More than 50 Beijing-based companies landed on the Fortune Global 500 list. State-owned energy giants like State Grid, Sinopec Group, and China National Petroleum ranked second, third, and fourth on the list, respectively.
And MIT Technology Review in 2017 included two Beijing-based companies on its 50 Smartest Companies list: facial-recognition service Face++ at No. 11 and Internet search and AI company Baidu Inc. at No. 50.
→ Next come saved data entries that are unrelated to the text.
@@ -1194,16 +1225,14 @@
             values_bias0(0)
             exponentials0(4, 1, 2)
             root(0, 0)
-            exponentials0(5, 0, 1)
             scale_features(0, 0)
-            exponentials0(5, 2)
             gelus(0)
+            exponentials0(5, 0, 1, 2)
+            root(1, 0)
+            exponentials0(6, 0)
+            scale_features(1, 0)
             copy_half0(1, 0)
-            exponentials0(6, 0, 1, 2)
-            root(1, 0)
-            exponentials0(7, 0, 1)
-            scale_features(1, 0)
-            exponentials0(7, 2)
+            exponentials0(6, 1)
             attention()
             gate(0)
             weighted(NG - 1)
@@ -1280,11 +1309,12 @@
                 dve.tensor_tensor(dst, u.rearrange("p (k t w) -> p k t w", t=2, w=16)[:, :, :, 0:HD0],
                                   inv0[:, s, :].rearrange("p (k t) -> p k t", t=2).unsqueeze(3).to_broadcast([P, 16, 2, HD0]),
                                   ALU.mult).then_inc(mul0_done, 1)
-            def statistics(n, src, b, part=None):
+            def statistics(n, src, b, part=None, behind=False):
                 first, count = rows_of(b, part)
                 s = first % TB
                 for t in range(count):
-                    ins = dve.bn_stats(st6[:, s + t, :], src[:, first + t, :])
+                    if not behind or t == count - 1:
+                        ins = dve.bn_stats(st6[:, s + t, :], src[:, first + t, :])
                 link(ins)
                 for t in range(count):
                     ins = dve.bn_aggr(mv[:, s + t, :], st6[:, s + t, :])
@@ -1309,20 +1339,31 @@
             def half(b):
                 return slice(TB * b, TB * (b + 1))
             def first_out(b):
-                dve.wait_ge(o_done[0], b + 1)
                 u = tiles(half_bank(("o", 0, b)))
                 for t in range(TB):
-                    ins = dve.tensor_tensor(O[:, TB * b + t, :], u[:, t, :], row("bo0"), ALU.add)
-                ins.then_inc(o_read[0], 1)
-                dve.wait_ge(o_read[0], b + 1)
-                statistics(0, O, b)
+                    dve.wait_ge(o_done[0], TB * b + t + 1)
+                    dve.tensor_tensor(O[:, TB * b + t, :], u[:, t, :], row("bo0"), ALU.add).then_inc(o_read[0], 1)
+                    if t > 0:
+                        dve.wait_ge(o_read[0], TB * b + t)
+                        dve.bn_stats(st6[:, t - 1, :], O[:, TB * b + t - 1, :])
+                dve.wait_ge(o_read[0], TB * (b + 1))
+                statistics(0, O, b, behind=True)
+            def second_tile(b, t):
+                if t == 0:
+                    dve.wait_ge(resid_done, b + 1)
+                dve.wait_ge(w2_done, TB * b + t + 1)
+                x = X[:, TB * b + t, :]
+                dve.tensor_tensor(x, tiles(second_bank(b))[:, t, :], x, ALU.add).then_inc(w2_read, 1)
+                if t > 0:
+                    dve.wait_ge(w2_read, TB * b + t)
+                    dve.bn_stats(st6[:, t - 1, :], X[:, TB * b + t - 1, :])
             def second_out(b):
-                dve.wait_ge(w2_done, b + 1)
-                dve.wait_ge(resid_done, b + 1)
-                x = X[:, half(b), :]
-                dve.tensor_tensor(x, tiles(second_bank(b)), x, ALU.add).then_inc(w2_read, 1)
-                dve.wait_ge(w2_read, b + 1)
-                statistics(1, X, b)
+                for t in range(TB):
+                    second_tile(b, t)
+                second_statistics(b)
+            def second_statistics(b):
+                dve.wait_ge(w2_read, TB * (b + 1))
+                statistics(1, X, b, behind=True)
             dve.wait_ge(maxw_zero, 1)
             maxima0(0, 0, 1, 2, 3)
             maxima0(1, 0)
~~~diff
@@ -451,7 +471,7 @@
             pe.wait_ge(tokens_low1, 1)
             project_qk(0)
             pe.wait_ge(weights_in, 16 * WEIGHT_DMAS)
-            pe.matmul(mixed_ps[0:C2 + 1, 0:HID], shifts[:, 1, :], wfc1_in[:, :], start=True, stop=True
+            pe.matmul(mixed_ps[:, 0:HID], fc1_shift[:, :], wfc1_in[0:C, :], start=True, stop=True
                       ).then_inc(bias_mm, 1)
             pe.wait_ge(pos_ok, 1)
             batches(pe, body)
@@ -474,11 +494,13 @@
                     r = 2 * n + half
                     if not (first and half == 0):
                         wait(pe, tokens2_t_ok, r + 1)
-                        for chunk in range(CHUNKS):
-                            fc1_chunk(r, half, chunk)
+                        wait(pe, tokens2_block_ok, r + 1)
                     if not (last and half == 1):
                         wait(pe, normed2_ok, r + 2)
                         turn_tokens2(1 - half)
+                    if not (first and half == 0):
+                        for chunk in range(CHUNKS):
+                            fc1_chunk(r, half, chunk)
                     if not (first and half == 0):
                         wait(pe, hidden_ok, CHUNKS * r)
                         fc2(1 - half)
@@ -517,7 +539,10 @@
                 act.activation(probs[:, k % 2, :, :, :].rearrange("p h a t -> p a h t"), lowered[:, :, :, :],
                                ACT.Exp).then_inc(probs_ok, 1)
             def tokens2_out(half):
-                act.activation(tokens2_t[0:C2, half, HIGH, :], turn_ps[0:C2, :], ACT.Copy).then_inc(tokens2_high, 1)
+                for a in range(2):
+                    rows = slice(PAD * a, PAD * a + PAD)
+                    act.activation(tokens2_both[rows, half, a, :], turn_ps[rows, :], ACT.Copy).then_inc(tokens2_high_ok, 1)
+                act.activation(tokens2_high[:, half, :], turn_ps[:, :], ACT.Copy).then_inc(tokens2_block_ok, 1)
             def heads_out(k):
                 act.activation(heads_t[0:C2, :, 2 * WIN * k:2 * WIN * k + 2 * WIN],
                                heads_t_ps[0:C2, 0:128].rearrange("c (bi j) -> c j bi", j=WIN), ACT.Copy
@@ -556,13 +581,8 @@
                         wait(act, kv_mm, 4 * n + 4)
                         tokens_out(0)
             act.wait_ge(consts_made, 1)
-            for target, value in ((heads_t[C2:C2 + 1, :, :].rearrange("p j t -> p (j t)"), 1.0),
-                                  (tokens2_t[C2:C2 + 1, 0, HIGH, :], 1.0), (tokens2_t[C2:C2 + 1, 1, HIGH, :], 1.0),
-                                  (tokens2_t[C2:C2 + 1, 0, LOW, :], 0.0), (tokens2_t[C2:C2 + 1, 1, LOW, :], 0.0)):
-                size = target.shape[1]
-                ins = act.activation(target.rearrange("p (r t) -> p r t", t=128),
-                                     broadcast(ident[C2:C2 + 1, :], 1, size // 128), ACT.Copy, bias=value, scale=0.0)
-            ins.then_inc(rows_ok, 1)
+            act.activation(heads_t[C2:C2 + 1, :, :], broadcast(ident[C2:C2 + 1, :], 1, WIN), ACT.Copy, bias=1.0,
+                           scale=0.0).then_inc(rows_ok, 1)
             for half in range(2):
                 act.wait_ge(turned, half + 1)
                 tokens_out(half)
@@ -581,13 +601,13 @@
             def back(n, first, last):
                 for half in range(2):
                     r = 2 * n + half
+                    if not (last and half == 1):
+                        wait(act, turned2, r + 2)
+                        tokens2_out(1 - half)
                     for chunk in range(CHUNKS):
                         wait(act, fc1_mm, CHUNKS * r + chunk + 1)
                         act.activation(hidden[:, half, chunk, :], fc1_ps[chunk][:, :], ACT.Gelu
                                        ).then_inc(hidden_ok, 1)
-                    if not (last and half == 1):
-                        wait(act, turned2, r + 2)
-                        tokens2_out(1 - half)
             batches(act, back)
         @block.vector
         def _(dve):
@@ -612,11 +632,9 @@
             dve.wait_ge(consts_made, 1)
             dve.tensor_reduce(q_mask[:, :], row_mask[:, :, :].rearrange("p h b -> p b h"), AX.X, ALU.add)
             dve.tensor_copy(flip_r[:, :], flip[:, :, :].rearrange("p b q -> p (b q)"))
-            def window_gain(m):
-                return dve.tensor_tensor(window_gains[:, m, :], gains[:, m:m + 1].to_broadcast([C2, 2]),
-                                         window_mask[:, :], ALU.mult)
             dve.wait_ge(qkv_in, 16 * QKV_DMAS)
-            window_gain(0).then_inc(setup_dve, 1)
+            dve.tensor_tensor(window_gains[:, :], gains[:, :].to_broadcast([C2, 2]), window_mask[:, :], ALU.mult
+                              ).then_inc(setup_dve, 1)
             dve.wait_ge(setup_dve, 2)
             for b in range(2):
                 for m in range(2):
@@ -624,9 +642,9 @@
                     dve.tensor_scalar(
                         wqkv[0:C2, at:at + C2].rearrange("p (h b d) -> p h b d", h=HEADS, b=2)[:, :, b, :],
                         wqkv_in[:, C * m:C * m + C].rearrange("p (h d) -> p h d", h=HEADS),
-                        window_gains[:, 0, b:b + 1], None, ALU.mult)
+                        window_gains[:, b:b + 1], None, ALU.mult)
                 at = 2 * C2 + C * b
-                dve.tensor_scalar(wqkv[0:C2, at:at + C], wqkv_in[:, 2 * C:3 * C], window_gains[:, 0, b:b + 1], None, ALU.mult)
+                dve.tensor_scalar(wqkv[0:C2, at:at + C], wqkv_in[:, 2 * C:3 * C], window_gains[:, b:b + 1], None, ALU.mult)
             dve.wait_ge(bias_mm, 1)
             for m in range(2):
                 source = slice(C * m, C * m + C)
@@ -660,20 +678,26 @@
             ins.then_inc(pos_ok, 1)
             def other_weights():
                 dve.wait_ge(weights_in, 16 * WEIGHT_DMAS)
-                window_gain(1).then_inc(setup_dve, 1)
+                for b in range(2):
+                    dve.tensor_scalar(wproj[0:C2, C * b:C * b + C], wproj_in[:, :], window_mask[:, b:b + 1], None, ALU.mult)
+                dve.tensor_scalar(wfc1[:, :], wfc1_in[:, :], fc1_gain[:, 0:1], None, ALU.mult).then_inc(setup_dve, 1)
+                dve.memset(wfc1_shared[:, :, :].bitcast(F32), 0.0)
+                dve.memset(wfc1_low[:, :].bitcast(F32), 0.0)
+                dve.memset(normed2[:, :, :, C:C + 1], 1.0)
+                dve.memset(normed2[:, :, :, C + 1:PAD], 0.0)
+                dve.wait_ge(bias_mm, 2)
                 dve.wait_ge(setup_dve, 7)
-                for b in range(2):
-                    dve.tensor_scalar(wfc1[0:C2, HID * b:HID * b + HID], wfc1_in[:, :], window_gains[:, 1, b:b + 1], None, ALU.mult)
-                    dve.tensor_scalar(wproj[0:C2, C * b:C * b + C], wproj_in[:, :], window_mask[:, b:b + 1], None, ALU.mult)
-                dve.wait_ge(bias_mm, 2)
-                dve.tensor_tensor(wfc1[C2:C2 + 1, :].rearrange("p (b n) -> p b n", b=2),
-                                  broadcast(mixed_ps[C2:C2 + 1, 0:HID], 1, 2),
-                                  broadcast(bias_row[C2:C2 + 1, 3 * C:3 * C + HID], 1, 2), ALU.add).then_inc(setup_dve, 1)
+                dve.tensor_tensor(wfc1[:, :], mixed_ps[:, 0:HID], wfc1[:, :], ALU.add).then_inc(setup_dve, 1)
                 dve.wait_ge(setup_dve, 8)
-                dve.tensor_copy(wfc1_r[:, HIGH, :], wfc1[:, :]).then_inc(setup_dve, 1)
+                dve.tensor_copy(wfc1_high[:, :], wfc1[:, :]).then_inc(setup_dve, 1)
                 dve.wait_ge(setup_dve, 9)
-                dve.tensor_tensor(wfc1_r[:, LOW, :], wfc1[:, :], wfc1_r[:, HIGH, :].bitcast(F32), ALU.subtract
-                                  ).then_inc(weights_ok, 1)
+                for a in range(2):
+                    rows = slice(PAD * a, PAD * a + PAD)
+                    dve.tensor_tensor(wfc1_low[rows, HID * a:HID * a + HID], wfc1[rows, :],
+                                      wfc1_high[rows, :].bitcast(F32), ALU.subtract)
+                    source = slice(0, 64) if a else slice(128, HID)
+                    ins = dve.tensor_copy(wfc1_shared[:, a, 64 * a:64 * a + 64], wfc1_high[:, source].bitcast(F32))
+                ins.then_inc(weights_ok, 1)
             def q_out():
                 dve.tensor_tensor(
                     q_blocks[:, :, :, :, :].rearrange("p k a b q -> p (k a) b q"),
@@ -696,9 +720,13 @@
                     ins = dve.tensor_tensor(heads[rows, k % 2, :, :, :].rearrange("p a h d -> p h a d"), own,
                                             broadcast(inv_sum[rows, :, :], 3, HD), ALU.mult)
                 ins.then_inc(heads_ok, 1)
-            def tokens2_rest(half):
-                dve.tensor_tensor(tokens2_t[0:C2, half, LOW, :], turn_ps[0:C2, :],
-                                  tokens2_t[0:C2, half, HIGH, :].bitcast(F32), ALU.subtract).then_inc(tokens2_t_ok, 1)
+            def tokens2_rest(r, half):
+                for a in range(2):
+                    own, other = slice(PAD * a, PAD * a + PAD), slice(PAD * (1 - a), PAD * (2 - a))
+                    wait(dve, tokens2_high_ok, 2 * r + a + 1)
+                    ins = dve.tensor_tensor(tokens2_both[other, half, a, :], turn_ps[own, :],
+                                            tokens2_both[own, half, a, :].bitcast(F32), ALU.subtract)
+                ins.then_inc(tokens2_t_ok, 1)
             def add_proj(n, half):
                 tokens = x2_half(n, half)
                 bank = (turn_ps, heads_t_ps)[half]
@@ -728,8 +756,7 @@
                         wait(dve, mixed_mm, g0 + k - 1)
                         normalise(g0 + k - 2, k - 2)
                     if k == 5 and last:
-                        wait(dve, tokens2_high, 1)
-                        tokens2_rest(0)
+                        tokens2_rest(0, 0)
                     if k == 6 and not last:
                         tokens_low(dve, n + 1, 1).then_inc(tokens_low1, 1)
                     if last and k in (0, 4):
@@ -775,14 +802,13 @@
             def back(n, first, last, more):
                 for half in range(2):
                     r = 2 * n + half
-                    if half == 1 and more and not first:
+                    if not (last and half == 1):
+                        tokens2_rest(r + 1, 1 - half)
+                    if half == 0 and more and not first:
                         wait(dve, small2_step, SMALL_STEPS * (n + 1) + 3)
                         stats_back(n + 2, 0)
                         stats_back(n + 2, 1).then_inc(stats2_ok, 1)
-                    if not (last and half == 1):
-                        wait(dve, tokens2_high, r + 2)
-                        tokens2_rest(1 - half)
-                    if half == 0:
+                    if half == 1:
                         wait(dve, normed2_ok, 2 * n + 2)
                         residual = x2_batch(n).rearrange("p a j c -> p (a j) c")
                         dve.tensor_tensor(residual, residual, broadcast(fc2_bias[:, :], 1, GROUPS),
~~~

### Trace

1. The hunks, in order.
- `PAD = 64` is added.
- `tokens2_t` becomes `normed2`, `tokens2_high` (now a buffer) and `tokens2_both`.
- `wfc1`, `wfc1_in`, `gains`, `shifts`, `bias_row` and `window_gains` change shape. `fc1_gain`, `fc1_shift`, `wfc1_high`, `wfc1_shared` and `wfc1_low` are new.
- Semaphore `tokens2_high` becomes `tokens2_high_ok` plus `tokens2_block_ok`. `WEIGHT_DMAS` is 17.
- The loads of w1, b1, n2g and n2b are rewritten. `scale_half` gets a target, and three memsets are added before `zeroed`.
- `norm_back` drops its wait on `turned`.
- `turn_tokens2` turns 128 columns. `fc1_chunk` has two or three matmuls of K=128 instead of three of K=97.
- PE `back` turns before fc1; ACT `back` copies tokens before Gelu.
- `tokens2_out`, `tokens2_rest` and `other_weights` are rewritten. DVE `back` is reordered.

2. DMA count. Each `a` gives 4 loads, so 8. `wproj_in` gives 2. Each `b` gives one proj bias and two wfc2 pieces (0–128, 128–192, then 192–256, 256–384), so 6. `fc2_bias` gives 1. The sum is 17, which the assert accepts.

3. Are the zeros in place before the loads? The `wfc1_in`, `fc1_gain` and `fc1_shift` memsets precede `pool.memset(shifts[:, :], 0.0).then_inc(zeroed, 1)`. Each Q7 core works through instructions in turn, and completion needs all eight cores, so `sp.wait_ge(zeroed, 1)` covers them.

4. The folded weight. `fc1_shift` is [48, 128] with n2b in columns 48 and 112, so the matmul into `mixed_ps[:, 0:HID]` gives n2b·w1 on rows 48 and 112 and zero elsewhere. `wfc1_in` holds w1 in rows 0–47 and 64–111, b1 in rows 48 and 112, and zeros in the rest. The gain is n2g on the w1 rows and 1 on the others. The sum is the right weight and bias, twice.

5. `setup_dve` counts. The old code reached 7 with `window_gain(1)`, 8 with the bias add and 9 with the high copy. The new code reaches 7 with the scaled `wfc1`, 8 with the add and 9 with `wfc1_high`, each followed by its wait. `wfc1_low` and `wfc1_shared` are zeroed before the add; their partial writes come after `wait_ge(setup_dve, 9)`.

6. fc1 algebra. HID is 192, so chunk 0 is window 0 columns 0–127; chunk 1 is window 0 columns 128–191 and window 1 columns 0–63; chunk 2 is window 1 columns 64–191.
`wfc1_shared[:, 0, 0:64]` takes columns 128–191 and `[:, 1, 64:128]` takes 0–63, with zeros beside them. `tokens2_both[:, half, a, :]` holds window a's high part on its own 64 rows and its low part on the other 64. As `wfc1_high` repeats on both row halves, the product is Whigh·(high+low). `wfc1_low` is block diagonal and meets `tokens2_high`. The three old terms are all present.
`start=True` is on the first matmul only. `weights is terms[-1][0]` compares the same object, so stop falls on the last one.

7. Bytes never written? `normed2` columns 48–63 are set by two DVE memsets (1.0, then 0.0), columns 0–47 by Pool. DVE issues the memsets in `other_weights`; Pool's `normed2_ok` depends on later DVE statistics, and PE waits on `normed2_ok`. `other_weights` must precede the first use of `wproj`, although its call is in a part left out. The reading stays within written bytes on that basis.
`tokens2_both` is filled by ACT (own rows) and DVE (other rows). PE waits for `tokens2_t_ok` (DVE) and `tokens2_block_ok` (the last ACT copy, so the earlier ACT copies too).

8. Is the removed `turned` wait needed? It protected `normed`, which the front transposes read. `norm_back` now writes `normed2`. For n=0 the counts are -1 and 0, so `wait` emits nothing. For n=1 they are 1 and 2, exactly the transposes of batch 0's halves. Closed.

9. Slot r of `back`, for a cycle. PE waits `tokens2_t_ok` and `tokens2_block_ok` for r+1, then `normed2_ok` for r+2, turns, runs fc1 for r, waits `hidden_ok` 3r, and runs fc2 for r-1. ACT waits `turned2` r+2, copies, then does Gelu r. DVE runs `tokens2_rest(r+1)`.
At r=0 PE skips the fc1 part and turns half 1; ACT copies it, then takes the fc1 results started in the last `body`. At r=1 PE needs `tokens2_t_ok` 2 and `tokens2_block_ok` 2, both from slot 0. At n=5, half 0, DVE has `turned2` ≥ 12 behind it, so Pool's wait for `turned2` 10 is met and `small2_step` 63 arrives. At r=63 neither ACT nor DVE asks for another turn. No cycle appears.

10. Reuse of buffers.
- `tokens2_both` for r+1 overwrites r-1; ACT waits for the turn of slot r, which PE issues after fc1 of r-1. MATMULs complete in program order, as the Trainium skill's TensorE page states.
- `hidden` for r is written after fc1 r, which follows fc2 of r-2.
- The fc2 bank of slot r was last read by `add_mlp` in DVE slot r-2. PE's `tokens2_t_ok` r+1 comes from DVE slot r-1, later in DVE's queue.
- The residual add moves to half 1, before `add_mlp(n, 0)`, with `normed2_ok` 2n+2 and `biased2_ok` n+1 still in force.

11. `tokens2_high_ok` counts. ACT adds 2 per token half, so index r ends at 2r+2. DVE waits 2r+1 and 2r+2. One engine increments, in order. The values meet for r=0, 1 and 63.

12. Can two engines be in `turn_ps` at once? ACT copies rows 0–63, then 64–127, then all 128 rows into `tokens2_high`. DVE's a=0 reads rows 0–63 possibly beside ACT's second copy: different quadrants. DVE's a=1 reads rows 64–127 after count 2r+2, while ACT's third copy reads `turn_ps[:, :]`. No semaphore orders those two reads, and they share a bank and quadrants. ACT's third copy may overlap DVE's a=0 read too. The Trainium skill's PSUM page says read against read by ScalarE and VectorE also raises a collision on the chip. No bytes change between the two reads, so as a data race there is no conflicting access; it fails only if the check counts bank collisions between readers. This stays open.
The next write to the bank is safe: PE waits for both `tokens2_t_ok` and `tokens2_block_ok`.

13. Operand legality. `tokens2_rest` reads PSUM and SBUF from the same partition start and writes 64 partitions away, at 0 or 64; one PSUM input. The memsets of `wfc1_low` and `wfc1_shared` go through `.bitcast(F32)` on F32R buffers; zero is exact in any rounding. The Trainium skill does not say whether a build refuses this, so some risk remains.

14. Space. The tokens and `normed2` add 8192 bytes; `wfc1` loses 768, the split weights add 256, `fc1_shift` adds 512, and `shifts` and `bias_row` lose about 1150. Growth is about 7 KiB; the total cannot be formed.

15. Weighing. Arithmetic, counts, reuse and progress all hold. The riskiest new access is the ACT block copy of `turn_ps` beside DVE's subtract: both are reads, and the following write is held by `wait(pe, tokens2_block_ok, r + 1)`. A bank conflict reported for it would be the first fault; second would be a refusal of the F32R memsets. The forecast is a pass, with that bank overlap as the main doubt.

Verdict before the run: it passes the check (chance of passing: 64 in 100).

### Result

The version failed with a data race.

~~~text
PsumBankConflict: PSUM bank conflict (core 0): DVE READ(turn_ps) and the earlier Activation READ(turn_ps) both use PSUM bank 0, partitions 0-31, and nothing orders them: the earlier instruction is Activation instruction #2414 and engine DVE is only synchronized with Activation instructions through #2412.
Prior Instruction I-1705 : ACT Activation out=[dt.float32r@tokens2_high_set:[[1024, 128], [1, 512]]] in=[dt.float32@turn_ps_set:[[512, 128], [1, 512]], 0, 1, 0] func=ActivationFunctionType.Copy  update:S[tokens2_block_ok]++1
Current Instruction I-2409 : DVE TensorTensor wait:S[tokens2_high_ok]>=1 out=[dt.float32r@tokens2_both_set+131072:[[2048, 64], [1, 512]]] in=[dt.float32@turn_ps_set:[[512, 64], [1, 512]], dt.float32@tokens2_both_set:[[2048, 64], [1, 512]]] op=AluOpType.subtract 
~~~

JD.com, headquartered here, is the largest retailer in China by revenue: about $55 billion in 2017. It operates both brick-and-mortar stores and highly-automated warehouses that take advantage of robotic arms and mechanical exoskeletons that help workers lift heavy items, as well as artificial intelligence. And JD.com is also testing drone delivery for some products, both in China and Indonesia.
Beijing pulled in about 14 percent of the world’s total venture capital investment between 2015 and 2017, according to venture capital research firm PitchBook. Startup accelerators like Plug & Play (with locations in Beijing and several other Chinese cities) help broker connections between those startups and corporates like BNP Paribas, Bosch, Nestlé, and Procter & Gamble.
Schools like Tsinghua University and Peking University crank out thousands of computer science, engineering, and life sciences grads. Research labs run by Microsoft and Google help turn those grads into industry experts.
While some foreign companies still prefer to put down roots in Shanghai, says Pascal Marmier of Swiss Re, Beijing is “the most active innovation environment in China, by far.”